Audio report: written by reporters, read by AI


 
Lee Sang-jai
 
The author is a deputy director of economic and industry news at the JoongAng Ilbo.
 
 
 
Few television dramas would dare script a plot this dramatic. Samsung Electronics’ past 15 months read like a series of plot twists worthy of prime time.
 
This year alone, consensus forecasts put Samsung’s operating profit at about 101 trillion won (roughly $70 billion). Citigroup goes further, projecting as much as 155 trillion won (about $105 billion). That translates into roughly 420 billion won (roughly $290 million) piling up in the vault each day. The stock price has tripled in a year, powered by the artificial intelligence driven semiconductor supercycle.
 
Samsung Electronics' Seocho office building in southern Seoul [YONHAP]
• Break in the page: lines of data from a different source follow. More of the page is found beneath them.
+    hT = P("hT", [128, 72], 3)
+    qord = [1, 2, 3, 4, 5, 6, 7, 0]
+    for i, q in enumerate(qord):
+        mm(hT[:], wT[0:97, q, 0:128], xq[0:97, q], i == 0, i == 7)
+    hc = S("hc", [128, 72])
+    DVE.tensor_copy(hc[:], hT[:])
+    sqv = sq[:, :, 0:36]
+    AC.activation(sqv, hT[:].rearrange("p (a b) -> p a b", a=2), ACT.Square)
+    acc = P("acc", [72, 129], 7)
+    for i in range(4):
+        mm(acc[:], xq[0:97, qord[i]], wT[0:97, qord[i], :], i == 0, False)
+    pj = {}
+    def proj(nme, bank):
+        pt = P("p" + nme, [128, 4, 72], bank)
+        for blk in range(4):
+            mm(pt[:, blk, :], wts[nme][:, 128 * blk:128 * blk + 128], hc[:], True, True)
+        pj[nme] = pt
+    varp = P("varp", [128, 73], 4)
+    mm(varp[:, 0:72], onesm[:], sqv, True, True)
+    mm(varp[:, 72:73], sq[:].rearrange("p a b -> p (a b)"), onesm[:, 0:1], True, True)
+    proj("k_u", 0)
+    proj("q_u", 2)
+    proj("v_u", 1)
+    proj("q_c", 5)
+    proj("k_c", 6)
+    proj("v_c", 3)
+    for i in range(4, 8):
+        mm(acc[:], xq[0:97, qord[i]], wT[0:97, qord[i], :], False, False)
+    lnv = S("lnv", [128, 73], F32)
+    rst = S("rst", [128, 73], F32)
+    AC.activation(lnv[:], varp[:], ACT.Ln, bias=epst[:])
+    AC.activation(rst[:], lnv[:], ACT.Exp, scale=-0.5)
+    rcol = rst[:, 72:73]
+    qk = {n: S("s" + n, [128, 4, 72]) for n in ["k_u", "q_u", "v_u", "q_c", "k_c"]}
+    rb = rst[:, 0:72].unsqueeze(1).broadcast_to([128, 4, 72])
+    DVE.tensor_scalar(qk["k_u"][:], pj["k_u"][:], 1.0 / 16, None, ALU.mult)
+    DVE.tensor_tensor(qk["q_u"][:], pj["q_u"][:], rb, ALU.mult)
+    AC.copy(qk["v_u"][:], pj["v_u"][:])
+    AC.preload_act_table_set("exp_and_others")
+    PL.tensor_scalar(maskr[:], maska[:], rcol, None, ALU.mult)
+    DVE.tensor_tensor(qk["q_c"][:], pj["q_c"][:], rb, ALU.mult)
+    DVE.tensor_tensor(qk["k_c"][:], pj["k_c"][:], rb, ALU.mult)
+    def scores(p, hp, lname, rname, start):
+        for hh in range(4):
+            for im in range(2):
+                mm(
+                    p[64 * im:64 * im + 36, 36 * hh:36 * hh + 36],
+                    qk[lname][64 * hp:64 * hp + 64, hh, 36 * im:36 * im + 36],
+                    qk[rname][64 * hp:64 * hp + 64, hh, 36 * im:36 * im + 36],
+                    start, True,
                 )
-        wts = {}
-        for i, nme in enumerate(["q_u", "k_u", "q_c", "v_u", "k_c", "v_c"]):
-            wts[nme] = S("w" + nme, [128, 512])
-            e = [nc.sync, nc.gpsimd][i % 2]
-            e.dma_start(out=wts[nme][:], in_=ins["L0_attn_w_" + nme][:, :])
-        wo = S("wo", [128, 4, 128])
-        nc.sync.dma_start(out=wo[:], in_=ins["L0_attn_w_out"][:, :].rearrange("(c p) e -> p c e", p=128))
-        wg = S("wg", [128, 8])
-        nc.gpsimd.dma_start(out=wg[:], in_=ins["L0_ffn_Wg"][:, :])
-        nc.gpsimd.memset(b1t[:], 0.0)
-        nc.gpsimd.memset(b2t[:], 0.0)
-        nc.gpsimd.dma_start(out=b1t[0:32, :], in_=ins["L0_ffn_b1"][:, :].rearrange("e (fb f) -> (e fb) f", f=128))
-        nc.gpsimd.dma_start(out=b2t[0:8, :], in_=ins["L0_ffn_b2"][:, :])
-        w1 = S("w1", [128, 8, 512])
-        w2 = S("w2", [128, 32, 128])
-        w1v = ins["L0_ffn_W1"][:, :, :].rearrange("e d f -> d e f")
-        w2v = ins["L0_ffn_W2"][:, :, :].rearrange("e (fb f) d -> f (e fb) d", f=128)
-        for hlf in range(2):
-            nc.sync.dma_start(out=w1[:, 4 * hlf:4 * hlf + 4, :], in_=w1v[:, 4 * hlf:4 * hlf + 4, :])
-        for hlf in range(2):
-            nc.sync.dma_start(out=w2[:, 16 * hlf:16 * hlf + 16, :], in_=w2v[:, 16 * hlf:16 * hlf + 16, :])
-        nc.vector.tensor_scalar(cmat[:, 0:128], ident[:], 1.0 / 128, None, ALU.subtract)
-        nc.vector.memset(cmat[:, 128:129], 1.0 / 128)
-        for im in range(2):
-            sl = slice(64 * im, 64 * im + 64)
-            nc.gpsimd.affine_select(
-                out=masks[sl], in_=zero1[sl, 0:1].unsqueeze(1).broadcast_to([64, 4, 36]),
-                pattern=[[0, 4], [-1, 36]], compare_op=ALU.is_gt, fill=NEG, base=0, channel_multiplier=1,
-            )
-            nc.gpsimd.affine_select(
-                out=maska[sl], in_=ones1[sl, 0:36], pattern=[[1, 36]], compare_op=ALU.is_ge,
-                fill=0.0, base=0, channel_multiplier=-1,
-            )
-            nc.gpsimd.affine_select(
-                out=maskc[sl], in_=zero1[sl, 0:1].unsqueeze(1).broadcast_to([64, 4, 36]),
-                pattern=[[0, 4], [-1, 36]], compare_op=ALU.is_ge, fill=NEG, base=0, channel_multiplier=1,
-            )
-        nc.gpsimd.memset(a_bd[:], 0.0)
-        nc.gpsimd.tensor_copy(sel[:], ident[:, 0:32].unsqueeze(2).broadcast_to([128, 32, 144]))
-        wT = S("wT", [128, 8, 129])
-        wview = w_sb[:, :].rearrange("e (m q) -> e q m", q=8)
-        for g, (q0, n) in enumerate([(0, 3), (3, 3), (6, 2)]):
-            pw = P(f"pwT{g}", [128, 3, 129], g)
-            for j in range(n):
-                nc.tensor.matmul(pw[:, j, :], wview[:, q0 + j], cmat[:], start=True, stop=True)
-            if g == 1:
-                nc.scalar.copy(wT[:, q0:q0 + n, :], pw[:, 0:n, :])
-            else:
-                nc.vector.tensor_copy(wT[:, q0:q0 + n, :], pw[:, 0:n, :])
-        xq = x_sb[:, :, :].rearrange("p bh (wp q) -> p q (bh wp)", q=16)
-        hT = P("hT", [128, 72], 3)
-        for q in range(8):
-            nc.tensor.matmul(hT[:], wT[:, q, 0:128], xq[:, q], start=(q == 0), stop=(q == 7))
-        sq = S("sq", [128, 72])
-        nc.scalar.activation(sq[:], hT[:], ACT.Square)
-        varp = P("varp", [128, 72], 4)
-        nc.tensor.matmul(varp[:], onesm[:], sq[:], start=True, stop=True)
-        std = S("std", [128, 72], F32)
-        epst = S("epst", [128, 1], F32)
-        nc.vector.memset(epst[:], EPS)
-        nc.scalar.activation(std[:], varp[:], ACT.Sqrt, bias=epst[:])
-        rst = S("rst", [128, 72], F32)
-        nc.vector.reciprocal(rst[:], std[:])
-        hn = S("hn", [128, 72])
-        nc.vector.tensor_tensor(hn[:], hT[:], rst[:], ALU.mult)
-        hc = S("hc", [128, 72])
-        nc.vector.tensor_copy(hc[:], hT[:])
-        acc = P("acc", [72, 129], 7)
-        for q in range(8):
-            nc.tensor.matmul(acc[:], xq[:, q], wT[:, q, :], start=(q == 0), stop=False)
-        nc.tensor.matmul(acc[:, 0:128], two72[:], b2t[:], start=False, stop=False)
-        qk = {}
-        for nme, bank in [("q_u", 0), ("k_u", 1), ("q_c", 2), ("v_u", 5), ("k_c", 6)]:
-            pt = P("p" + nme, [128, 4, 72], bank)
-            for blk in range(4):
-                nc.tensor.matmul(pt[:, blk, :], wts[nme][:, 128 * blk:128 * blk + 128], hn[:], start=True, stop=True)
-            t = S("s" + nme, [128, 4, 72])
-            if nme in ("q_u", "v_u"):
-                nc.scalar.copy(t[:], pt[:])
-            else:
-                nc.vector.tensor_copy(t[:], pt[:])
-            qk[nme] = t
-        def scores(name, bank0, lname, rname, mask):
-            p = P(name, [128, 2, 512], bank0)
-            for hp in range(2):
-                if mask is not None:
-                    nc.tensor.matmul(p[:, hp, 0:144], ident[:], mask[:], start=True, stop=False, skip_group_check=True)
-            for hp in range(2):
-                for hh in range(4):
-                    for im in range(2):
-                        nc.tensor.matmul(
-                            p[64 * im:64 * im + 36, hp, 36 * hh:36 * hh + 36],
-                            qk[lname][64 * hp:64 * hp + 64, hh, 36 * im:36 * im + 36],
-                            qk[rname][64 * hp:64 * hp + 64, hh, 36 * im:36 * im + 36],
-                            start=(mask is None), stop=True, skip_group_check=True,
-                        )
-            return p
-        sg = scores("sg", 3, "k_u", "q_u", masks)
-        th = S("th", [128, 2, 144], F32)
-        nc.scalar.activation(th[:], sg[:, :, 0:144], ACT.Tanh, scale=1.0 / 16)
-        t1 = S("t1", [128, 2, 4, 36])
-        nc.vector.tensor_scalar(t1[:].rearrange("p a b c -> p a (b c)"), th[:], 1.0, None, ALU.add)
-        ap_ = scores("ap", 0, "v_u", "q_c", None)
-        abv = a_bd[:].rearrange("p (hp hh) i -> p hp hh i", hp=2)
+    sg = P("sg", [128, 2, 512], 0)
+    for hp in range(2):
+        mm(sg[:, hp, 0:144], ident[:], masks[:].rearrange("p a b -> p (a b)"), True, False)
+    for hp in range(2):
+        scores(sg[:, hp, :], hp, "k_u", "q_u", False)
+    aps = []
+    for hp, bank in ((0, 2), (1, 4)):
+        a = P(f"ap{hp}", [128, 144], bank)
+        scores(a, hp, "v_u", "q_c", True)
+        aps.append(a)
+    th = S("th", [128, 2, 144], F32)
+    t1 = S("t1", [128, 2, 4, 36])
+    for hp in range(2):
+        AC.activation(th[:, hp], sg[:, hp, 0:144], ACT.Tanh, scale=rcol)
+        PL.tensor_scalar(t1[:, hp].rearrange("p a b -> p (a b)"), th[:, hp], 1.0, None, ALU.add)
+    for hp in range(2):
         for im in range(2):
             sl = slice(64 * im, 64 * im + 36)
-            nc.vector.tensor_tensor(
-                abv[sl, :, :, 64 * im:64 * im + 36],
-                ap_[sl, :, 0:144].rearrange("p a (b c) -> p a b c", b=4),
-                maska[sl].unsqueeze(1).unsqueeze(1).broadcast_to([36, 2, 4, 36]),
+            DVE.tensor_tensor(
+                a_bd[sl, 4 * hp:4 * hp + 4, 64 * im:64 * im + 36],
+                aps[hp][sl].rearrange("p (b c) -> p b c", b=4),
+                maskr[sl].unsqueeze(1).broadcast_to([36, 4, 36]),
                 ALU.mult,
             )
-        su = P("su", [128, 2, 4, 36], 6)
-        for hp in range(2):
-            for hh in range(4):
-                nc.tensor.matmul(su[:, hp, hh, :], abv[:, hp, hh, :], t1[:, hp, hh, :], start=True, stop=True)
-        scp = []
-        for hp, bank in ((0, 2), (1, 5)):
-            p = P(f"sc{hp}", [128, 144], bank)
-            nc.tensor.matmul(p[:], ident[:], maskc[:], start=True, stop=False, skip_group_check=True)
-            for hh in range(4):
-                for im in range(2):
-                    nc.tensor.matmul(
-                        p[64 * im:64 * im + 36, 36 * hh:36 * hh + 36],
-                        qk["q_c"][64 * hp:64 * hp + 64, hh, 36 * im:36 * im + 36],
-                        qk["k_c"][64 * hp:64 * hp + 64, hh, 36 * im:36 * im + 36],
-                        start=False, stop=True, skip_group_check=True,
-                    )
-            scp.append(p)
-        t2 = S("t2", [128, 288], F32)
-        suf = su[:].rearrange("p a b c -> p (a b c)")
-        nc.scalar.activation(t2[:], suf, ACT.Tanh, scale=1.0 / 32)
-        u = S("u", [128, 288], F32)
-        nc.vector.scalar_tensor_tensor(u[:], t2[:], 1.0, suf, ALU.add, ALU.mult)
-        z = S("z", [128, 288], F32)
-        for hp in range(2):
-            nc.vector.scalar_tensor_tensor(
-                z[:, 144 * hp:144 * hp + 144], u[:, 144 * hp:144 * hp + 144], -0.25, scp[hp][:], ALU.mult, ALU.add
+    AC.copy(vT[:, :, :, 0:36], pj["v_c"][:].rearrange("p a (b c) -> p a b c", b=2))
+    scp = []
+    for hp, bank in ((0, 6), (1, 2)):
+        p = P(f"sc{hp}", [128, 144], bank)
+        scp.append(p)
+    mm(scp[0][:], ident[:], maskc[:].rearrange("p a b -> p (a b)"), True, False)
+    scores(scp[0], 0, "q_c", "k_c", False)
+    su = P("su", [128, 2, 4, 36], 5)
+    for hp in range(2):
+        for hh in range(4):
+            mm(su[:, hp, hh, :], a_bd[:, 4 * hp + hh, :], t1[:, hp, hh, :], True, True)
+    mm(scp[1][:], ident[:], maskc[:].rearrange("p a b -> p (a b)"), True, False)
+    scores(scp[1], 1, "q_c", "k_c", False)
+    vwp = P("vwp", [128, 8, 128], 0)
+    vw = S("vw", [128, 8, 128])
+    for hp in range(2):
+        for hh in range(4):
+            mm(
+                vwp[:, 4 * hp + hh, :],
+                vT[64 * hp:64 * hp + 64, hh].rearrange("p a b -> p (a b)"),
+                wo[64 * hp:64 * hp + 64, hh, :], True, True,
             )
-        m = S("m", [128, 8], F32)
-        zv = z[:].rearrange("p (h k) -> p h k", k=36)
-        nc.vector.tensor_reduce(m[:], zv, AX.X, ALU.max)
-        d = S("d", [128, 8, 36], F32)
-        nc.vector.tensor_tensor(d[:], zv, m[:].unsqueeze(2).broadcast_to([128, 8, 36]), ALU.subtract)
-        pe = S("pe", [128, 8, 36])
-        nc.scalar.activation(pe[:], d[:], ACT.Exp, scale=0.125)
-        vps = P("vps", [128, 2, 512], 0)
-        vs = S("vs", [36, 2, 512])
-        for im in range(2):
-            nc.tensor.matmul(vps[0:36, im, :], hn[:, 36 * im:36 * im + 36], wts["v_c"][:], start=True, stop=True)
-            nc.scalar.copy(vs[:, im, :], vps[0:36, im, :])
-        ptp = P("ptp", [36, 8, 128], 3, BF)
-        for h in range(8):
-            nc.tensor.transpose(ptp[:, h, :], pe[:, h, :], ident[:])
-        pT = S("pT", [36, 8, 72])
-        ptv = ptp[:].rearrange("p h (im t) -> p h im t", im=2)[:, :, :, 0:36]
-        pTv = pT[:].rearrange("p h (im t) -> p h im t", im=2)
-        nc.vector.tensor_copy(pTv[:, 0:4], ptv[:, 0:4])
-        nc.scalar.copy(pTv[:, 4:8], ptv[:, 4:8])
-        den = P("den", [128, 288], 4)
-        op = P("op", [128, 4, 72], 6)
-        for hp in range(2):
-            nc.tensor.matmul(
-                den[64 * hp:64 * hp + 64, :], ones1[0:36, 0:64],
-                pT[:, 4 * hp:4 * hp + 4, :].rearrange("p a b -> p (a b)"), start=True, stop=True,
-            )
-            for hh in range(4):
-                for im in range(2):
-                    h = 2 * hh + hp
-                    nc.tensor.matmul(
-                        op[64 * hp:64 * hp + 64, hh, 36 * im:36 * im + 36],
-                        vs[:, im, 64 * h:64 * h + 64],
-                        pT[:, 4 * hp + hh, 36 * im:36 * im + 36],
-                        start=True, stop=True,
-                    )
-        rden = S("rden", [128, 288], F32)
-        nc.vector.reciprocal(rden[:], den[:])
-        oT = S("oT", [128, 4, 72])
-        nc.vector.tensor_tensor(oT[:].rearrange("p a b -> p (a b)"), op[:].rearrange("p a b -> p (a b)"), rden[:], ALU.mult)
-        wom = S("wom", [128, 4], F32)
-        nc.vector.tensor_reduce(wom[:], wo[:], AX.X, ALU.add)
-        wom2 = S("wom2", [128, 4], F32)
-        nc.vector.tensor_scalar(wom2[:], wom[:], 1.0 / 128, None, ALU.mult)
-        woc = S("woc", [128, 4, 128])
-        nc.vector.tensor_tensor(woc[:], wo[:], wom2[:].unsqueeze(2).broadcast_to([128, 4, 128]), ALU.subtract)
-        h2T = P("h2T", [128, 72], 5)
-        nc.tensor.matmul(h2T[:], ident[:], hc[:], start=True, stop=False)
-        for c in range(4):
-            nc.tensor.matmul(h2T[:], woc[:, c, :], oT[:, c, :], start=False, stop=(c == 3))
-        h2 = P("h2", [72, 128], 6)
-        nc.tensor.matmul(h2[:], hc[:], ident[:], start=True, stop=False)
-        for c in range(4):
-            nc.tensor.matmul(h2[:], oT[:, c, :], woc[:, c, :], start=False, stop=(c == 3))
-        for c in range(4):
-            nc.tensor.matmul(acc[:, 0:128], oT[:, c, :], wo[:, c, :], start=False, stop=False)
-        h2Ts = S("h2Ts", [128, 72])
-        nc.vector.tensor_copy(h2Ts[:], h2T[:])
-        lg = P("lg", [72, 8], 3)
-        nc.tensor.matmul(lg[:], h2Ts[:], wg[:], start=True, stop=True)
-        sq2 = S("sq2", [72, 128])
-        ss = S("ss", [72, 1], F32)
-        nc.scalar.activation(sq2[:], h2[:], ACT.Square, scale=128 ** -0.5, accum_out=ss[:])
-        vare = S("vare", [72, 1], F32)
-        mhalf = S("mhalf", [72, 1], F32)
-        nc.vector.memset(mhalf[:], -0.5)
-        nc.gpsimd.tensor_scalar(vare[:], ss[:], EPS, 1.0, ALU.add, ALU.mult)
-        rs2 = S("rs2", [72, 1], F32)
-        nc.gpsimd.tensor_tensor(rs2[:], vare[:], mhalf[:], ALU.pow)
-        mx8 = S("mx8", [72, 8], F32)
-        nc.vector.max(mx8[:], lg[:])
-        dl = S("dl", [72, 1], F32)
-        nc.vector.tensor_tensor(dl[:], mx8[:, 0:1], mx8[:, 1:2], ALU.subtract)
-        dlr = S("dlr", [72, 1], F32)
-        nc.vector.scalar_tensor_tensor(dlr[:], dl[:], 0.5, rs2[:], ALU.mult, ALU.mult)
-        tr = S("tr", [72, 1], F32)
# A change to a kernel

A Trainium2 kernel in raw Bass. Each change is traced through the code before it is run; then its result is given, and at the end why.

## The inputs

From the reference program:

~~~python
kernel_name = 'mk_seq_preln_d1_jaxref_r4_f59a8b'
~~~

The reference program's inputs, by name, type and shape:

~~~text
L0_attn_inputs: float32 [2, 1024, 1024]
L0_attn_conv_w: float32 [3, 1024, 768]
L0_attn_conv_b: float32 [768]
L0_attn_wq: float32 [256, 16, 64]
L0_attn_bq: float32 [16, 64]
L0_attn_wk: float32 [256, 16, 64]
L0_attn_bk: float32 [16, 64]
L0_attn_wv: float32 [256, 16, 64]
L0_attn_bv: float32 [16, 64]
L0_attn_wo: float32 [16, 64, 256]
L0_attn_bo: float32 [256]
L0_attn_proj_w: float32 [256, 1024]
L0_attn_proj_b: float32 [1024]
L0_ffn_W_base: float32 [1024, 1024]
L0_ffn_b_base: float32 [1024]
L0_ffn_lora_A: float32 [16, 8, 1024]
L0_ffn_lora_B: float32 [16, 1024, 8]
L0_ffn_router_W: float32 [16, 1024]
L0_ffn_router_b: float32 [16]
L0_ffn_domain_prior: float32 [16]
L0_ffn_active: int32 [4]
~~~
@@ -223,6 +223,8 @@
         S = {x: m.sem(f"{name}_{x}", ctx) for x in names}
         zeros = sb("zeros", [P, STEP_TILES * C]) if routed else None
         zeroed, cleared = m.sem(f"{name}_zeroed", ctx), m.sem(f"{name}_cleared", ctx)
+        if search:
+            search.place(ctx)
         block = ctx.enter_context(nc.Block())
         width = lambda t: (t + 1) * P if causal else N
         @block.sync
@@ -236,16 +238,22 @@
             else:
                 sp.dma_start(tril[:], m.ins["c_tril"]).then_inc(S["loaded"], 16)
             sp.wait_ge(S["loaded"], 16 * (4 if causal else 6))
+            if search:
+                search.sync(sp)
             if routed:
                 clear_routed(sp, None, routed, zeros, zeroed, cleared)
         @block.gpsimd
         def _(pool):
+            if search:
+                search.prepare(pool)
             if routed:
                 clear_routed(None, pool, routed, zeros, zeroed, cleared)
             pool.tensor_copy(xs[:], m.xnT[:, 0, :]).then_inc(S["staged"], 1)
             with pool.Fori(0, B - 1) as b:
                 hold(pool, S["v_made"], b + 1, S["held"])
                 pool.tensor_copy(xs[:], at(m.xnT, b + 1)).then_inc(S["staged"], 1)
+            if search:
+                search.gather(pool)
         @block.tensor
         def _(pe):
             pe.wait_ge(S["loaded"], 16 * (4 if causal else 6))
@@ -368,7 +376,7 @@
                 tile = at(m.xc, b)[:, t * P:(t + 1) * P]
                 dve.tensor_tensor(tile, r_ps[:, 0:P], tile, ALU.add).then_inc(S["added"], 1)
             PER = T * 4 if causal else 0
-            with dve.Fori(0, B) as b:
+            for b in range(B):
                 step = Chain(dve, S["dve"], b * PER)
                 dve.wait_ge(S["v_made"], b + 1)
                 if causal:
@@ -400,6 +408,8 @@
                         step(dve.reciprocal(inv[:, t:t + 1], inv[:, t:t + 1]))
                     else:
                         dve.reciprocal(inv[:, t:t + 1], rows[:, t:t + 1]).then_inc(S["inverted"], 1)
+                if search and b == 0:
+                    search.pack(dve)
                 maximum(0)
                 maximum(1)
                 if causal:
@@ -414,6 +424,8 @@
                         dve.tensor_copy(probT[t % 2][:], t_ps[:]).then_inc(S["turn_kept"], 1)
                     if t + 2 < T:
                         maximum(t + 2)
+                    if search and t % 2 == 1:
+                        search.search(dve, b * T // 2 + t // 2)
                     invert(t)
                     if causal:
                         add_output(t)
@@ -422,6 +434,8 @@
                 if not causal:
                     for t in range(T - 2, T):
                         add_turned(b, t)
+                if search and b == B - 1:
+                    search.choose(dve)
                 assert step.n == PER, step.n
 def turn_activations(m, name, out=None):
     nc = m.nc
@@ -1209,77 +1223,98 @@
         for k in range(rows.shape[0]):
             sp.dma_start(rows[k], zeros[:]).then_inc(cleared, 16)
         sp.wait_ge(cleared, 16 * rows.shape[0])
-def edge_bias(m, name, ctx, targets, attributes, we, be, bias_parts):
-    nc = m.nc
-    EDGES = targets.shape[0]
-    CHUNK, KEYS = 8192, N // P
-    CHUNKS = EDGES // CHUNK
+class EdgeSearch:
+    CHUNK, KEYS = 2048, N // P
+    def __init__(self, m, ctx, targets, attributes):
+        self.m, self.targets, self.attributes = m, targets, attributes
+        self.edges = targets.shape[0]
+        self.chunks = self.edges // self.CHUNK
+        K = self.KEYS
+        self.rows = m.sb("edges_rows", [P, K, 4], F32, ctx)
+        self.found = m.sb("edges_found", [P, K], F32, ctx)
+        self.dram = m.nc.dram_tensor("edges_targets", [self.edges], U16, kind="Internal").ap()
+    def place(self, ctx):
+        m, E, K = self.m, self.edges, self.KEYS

Samsung Electronics' Seocho office building in southern Seoul [YONHAP]

 
Just a year and a half ago, the mood could not have been more different. Morgan Stanley warned that “winter looms,” citing slowing chip demand and falling prices. In reality, it was a “solo winter” for Samsung. SK hynix, long regarded as a step behind, landed a decisive blow by supplying high bandwidth memory (HBM) to Jensen Huang's Nvidia.
 
It was around this time that the so-called Jun Young-hyun letter of reflection emerged. Four months after his emergency appointment in May 2024 as head of Samsung’s semiconductor business, Jun issued a public statement addressed to customers, investors and employees. He apologized, saying results had fallen short of market expectations. He identified restoring fundamental technological competitiveness as the core task and pledged to overhaul organizational culture. Such an open admission was rare and unsettling. Even so, doubts lingered over whether a turnaround was possible. The outcome is now clear.
 
That raises an obvious question. Is the rebound structural or simply a ride on favorable AI winds? The answer is both, and still uncertain. At CES 2026 earlier this month, Huang said the world needs far more AI factories and that memory suppliers stand to benefit most. With its unmatched memory technology and manufacturing scale, Samsung sits at the center of that structure. On Thursday, the company notified customers that prices for all memory products would rise by as much as 80 percent. Only a dominant supplier can do that. Samsung is also seen as having regained momentum in HBM, once a source of humiliation. In foundry services, it has secured meaningful clients such as Tesla and Apple.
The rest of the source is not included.